[小節番号237-“Freude”]

●Freude喜び Fロィデ

 

”喜びよ”との呼びかけは

感動を最初のfとrの巻き方に伝えてみてください。

FRで喜びを表してください!!

ドイツ語のe-uはo-iと読む原則があります

フレウデ、とはなりません。

 

歌の入りよりも少し前からfffと準備するくらいでちょうどいいです。

 

 

最後のdeはデ!とならず、少し「デェ・・」と渋い母音で終わりましょう。

このように単語の最後のeや、単語の途中でもアクセントが来ないe母音は

「弱母音」と呼ばれ、

その名の通り、少し主張弱めに(自信なさげに)発音されます。

感覚とするとウとエとアの間くらいでしょうか。少しぼやけるようなイメージです。

この「弱母音」の発音はこの第九を通してとっても大事です。

これをマスターすると、一気にネイティブ発音に近づきます!

 

 

 

 

 

 

[小節番号257-“Deine Zauber”]

いよいよ皆んなで声を合わせて歌う部分です。

 

●Deine お前の ダィネ

これは「デイネ」ではなく「ダイネェ」と読みます。

ドイツ語のe-iはa-iと読む原則があります。

(上級:最初のDは案外少し摩擦してもらうとネイティブらしくなります。)

 

最後のneは再び「弱母音」

「ネー」とおっぴろげにならないように注意してください。

 

 

●Zauber 魔力 ッッアゥベァ(あるいはッッアゥベr)

一行目の一番大事な言葉です。

魅了されて、待ち遠しかったその時がやってきたかのように、

「っっ」を溜めて喋ってみてください。

A-uで母音を深めていきましょう。アウ!よりかは、「アォ・・」に近いイメージかと思います。

 

最後のerは巻いても巻かなくてもどちらでも良いです。

今後たくさんの語尾のerを見るかと思いますが、

必ず巻かなければいけない!ということはあり得ません。

その単語その単語の霊感を感じながら柔軟に試してみてください。

中途半端さこそ、彩りとなります。

 

●binden 繋ぐ ビィンデン

bindenのbは意外にも強く発音されます。

とは言っても、

この文章の中ではZauberの言葉が持つ力と比べるといくらか控えめに発音されるべきかと思いますが。

最後のeは再び弱母音です。少し滲ませて!

 

●wieder ヴィィダァ(あるいはヴィィダァr)

再び繋ぐの”再び”である wiederはその喜びを下唇に乗せて

Vvvヴィーダーと喋ってみてください。

ドイツ語i-eはi-i(i伸ばし)と発音されます。

 

最後のerは巻いても巻かなくてもどちらでも良いですが、

この文章の持つ魔法のような魅力を感じながら

最後のrまで綺麗に喋っていただければと思います。

 

 

●was -を ヴァs

最初のWはヴと発音されます。

下唇を噛んで、勢いよく息を吐きながら発音してみましょう。

最後のsは濁りません。

 

●die(定冠詞) ディィ

dieは英語で言うtheですね。

英語でdieは死ぬ、ですが笑、ドイツ語でdieは定冠詞です。

原則通りi-eはイィと発音します。

 

●Mode 時代 モォォデ

途中に出てくるoについて。

ドイツ語では二つのOの発音があります。

開いたOと

閉じたOです。

開いたOは後々出てくるGott神 ゴットなど、

閉じたOはこの単語 Mode モォーデェ や Tod 死 トゥーtなどがあります。

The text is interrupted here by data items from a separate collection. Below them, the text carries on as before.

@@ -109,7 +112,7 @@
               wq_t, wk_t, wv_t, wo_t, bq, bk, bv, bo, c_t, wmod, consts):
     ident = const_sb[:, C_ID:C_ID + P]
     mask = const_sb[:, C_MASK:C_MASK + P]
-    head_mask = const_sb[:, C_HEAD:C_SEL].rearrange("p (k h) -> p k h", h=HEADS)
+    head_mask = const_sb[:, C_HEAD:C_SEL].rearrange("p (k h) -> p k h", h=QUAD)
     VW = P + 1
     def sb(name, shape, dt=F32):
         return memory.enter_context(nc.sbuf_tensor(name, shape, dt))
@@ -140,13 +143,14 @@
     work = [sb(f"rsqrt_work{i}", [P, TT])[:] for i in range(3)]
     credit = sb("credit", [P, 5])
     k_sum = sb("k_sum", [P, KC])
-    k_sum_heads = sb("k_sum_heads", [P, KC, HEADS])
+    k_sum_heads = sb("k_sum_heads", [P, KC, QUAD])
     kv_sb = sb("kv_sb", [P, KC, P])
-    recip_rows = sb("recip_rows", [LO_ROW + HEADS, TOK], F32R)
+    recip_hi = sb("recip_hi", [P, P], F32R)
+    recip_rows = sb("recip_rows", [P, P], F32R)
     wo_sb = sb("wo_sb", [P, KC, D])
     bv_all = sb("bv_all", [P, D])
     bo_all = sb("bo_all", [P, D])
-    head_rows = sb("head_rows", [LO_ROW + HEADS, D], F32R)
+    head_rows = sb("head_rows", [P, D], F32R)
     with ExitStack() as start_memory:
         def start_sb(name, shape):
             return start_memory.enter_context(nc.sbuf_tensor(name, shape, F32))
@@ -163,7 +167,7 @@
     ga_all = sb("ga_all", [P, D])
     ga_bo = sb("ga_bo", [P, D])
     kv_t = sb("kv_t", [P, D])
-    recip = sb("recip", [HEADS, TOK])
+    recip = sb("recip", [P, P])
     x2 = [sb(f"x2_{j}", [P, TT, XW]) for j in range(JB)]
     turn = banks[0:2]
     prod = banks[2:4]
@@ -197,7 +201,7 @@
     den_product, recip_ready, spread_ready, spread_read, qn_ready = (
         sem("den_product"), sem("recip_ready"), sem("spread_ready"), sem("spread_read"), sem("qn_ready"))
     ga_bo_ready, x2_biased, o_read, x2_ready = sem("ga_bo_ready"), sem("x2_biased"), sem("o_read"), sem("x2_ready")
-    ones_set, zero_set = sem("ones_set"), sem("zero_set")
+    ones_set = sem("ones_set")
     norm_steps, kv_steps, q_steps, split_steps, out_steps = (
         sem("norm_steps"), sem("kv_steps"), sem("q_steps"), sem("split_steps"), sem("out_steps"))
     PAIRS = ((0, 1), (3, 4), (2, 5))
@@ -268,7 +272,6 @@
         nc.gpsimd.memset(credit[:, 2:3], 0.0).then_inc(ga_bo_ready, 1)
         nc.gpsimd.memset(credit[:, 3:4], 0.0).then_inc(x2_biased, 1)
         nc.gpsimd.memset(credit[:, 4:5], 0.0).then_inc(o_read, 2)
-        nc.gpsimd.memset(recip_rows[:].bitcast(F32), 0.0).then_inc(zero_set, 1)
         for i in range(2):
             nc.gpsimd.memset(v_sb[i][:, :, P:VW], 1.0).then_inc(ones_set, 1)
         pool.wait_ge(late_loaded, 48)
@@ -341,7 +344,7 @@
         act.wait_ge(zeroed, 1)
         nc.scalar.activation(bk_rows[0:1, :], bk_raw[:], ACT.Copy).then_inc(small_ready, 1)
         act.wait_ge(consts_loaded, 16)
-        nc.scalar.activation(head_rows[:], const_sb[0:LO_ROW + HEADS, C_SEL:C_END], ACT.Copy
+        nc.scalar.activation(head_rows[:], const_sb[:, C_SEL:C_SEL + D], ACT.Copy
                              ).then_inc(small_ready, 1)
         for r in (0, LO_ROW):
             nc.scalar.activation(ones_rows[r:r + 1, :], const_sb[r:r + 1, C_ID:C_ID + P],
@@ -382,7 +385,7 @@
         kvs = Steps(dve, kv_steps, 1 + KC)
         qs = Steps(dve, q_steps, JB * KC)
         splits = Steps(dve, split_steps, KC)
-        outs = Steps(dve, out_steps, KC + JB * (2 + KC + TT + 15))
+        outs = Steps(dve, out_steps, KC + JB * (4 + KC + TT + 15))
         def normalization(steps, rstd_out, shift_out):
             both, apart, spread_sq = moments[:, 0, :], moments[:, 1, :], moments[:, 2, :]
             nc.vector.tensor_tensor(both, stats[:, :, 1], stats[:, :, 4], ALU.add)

ここでは閉じたO発音ということでかなりUに近く発音されます。

 

最後のdeは弱母音。

あまりおっぴろげにならないで優しく渋く単語をフィニッシュしてあげてください。

 

 

●Streng 強く シュtレンg(最後のgは鼻濁音)

原則:Stはスtではなくシュtとなります。(ュは喋りません。シュtからュtを引いた発音です。)

 

真ん中に挟まれたrを巻いてあげるのをお忘れなく!

 

語尾のngははっきりとグとは発音されません。(鼻濁音的)

動画を見ていただいたり音声を聞いていただくのが一番良いかと思いますが、

完全にグと発音されるのの一歩手前で止める、そんな感覚でしょうか。

 

●geteilt 隔てられる ゲェタィルt

最初のgeはアクセントがかからないため、弱母音の原則となります。

つまり、ゲ!ではなく「ゲェ・・」と優しく渋いモードで発音しましょう。

でも最初のGはちゃんと「グ」と発音しましょう。

 

E-iはa-iと発音されます。

二回あるtの発音をしっかりとしてあげましょう。

「隔てられる」という言葉の意味からもニュアンスを汲み取ってtを発音してあげてください。

 

 

 

三行目

●alle すべて アッレ

すべて包む感覚をもって深くa母音を発音してみましょう。

LLとふたつLが並ぶときは、少なくとも歌の場合は少し詰まって発音されます。

アッレとなります。

 

最後のeは再び弱母音。もうそろそろ皆様弱母音に慣れてきた頃かと思います。

最初のAでぶわっと高揚感を持ちながら、最後のeは少し閉じ気味に、

コントラストをつけてあげましょう。

 

●Menschen人々 メンシェン

Schはドイツ語ではシュと発音されます

 

最初のeと最後のeで発音に違いがあります。

この単語が自然に発音できるようになれば、他の単語もかなり楽勝になってくるでしょう。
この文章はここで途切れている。